For distributed dedup across processes, use a Redis-backed store (available as a separate package).
AI middlewares¶
All AI middlewares require an AIProvider. Failures default to on_error="passthrough" — the original record passes through unchanged so the pipeline never stops due to LLM errors.
AIEnrichMiddleware¶
Add fields to each record using an LLM:
from agora.middlewares.ai.enrich import AIEnrichMiddleware
pipeline.pipe(AIEnrichMiddleware(
provider=my_provider,
prompt_template="Summarize this product: {name}. Return JSON: {\"summary\": \"...\"}",
output_fields=["summary"],
cache=LLMCache(".cache/llm.db"),
))
AIClassifyMiddleware¶
Classify each record into one of a fixed set of categories:
from agora.middlewares.ai.classify import AIClassifyMiddleware
pipeline.pipe(AIClassifyMiddleware(
provider=my_provider,
source_fields=["name", "description"],
categories=["restaurant", "hotel", "attraction", "cafe"],
output_field="category",
))
AIExtractMiddleware¶
Extract structured fields from unstructured text:
from agora.middlewares.ai.extract import AIExtractMiddleware
pipeline.pipe(AIExtractMiddleware(
provider=my_provider,
source_field="raw_text",
output_fields=["price", "currency", "quantity"],
))
AIValidateMiddleware¶
Validate records using an LLM and drop or flag invalid ones:
from agora.middlewares.ai.validate import AIValidateMiddleware
pipeline.pipe(AIValidateMiddleware(
provider=my_provider,
prompt_template="Is this a valid address: {address}? Return JSON: {\"valid\": true/false}",
))
AITranslateMiddleware¶
Translate text fields to a target language:
from agora.middlewares.ai.translate import AITranslateMiddleware
pipeline.pipe(AITranslateMiddleware(
provider=my_provider,
source_field="description",
target_language="English",
output_field="description_en",
))
AIBatchMiddleware¶
Amortize LLM costs by batching multiple records into a single API call. The LLM response must be a JSON array of the same length as the input batch.
from agora.middlewares.ai.batch import AIBatchMiddleware
pipeline.pipe(AIBatchMiddleware(
provider=my_provider,
prompt_fn=lambda records: (
f"Enrich {len(records)} records. "
f"Return a JSON array of same length. Input: {json.dumps(records)}"
),
output_fields=["summary", "tags"],
batch_size=20,
flush_timeout_ms=500,
))
Custom middleware¶
Subclass Middleware[T, U] and implement process():
from agora.core.middleware import Middleware
from agora.core.context import PipelineContext
class NormalizeMiddleware(Middleware[RawRecord, CleanRecord]):
name = "normalize"
async def process(self, record: RawRecord, ctx: PipelineContext) -> CleanRecord | None:
if not record.name:
return None # drop the record
return CleanRecord(
id=record.id,
name=record.name.strip().lower(),
)
Return None to drop the record. Raise an exception to route it to the DLQ.
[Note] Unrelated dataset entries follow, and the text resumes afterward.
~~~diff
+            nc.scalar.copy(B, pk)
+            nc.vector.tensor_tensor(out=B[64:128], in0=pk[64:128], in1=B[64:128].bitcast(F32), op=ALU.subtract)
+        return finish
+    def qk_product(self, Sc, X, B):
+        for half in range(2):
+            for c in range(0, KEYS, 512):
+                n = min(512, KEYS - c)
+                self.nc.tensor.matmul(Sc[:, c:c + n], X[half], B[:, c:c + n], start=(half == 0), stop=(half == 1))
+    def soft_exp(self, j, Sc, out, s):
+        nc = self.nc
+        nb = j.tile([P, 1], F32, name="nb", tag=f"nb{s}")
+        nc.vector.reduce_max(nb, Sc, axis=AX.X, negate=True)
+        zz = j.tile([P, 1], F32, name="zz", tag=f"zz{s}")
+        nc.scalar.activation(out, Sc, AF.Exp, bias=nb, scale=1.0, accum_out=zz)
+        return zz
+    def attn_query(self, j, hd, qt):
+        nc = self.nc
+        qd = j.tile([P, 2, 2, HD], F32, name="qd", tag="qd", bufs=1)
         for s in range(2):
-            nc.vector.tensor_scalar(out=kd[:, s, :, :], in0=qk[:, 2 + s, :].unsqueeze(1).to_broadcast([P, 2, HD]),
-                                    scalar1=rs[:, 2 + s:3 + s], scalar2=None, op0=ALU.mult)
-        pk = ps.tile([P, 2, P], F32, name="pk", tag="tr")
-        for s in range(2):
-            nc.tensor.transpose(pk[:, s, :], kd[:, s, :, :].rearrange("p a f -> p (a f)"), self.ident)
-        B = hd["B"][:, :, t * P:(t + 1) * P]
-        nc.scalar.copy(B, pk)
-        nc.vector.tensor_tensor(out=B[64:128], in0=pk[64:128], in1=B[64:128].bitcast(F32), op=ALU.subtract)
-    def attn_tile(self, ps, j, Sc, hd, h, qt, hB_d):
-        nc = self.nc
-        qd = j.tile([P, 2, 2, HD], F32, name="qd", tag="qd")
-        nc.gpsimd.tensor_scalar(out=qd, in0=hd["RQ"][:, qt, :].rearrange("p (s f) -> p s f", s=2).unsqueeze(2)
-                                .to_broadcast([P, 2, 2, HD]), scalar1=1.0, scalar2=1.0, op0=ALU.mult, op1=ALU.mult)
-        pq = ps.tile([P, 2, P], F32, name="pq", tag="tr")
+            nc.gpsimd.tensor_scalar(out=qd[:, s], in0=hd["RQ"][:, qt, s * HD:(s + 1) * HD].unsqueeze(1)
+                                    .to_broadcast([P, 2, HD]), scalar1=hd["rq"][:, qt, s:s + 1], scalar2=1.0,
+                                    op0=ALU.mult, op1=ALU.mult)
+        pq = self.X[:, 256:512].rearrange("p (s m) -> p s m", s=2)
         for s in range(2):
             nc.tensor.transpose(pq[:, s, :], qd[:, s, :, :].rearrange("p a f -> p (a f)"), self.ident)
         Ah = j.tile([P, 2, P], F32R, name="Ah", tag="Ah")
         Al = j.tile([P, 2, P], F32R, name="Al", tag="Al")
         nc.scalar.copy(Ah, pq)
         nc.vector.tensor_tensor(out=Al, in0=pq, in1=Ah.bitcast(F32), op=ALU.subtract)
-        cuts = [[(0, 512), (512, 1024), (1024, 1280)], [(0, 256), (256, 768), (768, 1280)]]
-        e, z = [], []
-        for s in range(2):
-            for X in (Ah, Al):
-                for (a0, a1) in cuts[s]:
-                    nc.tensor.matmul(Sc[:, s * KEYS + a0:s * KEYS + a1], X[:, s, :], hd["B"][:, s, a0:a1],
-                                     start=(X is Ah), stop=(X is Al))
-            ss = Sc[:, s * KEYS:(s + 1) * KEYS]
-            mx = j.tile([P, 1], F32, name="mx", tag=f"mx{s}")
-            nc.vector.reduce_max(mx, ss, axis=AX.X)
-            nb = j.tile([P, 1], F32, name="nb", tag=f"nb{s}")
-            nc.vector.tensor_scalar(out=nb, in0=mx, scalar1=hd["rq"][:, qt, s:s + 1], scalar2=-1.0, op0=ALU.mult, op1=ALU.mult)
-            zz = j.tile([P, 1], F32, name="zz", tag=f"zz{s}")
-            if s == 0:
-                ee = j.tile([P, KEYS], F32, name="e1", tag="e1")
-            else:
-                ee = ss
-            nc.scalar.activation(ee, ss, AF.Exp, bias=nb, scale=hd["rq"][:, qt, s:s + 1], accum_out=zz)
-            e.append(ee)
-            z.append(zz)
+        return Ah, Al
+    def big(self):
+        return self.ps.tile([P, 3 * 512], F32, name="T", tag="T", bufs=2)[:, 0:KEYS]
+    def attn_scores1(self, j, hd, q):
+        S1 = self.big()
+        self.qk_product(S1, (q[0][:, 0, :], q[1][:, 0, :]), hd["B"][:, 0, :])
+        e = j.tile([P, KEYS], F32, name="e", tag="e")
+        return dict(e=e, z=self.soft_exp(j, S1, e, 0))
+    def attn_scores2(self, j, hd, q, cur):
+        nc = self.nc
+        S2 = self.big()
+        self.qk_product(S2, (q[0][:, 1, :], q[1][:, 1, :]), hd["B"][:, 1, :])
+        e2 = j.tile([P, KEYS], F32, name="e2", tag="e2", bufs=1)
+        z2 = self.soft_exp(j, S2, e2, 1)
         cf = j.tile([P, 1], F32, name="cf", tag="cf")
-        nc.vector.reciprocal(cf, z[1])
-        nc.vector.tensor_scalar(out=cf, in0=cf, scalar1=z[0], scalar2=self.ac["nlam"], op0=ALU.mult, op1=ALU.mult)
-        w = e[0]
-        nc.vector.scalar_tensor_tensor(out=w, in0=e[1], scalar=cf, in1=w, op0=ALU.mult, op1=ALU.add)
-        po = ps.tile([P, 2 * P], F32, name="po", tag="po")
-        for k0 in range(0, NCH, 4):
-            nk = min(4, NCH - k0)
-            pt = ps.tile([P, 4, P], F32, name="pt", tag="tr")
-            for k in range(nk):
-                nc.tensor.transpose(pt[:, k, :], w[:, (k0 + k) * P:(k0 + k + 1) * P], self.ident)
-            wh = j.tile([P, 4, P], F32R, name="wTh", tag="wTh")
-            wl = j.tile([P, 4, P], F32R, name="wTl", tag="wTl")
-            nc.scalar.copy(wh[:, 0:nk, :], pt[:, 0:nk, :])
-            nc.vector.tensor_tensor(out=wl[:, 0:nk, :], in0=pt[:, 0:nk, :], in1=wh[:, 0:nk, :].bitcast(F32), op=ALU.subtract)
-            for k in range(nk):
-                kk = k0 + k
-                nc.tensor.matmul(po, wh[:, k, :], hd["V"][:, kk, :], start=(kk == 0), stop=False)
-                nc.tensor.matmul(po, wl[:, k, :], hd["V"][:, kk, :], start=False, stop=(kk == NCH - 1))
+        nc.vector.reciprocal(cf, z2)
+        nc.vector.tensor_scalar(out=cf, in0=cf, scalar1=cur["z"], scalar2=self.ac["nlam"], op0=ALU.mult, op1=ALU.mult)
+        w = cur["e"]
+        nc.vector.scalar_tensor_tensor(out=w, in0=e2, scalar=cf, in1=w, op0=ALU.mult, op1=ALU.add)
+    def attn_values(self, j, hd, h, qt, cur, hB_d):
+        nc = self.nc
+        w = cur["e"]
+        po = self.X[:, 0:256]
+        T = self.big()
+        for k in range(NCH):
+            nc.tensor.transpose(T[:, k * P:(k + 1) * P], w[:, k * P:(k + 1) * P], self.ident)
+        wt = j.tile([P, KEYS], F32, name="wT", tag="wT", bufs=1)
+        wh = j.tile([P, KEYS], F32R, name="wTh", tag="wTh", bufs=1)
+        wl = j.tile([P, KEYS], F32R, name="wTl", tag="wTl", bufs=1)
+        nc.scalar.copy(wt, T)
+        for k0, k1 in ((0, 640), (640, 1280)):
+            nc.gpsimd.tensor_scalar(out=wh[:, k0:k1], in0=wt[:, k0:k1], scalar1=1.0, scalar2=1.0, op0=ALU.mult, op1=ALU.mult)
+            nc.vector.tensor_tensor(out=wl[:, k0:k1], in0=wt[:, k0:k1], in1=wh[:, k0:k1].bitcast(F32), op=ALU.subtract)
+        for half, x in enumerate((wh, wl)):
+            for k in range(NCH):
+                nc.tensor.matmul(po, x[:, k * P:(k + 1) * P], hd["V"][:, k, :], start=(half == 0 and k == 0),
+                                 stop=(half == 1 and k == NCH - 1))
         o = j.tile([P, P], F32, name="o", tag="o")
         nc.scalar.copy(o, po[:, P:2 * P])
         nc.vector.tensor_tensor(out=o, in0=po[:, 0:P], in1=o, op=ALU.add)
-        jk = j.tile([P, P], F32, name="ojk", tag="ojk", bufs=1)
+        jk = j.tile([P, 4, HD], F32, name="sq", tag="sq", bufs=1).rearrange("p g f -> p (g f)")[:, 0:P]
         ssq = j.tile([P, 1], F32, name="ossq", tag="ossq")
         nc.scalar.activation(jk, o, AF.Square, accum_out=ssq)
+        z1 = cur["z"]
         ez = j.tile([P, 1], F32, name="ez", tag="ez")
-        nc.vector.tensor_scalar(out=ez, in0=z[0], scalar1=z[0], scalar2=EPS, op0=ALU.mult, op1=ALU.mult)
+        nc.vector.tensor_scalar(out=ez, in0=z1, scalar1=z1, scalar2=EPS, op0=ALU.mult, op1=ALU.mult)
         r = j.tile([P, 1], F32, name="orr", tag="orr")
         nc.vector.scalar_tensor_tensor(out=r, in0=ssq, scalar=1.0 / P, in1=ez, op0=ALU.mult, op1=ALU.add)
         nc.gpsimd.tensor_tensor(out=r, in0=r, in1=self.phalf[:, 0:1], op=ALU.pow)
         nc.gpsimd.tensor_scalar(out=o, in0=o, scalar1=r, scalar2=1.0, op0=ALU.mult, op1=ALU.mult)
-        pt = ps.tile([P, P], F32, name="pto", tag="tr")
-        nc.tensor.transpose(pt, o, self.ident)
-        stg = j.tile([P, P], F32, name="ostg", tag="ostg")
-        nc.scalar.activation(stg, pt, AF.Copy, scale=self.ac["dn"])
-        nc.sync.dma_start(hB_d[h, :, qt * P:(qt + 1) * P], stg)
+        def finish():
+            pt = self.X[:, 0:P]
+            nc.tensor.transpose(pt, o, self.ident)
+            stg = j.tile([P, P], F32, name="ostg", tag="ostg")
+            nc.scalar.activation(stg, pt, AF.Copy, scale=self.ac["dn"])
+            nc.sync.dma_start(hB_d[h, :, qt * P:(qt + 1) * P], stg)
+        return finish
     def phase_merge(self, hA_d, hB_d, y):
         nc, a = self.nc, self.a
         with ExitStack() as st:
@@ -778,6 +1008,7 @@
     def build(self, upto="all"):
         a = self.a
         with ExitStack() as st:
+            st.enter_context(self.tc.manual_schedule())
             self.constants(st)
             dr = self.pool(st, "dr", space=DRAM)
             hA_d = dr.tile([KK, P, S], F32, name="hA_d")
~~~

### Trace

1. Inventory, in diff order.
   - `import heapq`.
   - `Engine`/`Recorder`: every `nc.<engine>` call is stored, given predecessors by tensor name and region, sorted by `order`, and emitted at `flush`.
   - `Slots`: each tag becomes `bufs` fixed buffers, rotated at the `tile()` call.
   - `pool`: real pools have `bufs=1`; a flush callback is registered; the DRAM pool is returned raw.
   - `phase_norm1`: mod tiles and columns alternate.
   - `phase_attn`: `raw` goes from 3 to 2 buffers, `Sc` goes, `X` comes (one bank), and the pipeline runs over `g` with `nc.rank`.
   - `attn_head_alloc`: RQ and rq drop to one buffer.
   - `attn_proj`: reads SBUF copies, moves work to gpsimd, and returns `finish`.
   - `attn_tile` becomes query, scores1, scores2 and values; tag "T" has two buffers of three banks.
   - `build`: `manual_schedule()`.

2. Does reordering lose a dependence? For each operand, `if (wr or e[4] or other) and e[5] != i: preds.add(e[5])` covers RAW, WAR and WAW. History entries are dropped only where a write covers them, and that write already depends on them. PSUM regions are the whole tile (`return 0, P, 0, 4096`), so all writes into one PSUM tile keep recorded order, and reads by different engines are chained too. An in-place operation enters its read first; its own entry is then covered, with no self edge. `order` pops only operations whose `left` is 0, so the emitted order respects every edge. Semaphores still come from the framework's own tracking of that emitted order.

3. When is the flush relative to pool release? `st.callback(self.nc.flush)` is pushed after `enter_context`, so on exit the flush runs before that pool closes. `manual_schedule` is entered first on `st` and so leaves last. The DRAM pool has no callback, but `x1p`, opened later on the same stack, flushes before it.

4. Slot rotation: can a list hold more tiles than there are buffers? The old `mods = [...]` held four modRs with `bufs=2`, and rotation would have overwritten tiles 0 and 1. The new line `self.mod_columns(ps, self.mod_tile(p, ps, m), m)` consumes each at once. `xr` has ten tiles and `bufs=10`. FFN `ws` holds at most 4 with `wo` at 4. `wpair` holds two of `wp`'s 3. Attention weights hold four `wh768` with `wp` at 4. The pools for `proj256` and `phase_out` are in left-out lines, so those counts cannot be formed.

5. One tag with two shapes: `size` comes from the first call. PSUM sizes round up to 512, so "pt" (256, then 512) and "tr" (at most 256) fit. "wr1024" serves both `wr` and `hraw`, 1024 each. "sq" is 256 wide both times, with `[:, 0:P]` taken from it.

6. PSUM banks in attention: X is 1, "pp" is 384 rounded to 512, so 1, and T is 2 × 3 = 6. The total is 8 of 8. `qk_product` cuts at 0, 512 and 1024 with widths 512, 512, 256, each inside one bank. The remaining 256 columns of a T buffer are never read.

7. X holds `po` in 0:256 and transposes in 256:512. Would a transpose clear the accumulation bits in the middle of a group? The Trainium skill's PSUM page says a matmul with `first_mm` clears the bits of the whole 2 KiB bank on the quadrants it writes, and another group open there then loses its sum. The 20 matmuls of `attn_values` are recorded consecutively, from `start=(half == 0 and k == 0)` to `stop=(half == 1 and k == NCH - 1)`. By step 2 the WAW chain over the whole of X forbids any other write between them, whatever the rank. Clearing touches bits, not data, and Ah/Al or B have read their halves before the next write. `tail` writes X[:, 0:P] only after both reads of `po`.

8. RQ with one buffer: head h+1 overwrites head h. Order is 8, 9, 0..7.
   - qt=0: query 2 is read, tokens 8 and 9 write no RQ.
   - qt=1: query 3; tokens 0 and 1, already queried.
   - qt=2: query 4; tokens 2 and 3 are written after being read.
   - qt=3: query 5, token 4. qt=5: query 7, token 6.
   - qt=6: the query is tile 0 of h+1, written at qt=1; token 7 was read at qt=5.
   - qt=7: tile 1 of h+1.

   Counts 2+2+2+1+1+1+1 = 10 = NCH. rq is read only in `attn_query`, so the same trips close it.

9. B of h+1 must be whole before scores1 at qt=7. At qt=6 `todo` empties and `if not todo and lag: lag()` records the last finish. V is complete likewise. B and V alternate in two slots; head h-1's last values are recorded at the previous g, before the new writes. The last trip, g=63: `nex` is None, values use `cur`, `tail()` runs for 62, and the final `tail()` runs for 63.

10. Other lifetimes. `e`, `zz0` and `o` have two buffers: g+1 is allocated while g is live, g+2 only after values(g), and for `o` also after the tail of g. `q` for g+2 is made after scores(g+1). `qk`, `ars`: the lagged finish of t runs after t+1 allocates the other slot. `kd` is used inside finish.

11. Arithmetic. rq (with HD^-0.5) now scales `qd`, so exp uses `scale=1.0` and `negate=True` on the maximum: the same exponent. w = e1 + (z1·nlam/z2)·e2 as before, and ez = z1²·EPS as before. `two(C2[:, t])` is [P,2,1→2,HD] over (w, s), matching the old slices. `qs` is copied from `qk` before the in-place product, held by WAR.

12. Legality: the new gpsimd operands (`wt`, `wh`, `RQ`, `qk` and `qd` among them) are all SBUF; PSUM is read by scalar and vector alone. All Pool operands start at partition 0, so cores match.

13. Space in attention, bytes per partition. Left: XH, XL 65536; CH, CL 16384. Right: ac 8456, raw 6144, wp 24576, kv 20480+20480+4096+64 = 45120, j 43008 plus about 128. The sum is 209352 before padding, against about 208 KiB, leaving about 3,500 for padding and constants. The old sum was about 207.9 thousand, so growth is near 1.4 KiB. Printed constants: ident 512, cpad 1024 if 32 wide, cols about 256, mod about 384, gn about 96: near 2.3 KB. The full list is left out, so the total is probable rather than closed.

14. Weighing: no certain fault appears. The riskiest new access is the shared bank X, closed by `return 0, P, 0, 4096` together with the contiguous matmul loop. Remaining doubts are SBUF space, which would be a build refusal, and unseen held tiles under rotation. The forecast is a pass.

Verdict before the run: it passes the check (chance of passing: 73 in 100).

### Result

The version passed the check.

Override on_start() and on_stop() for setup and teardown:
async def on_start(self, ctx: PipelineContext) -> None:
self._client = await create_client()
async def on_stop(self, ctx: PipelineContext) -> None:
await self._client.close()
Custom AI middleware¶
Subclass AIMiddleware[T]:
from agora.middlewares.ai.base import AIMiddleware
class SentimentMiddleware(AIMiddleware[Review]):
name = "sentiment"
async def process(self, record: Review, ctx: PipelineContext) -> Review | None:
try:
prompt = self._render_prompt(
"Analyze sentiment of: {text}. Return JSON: {\"sentiment\": \"positive|negative|neutral\"}",
record,
)
resp = await self._cached_complete(prompt, ctx=ctx)
data = self._parse_json(resp.content)
return record.model_copy(update=data)
except Exception as exc:
return await self._handle_error(exc, record, ctx)
Always pass ctx=ctx to _cached_complete() — it is required for AI metrics tracking.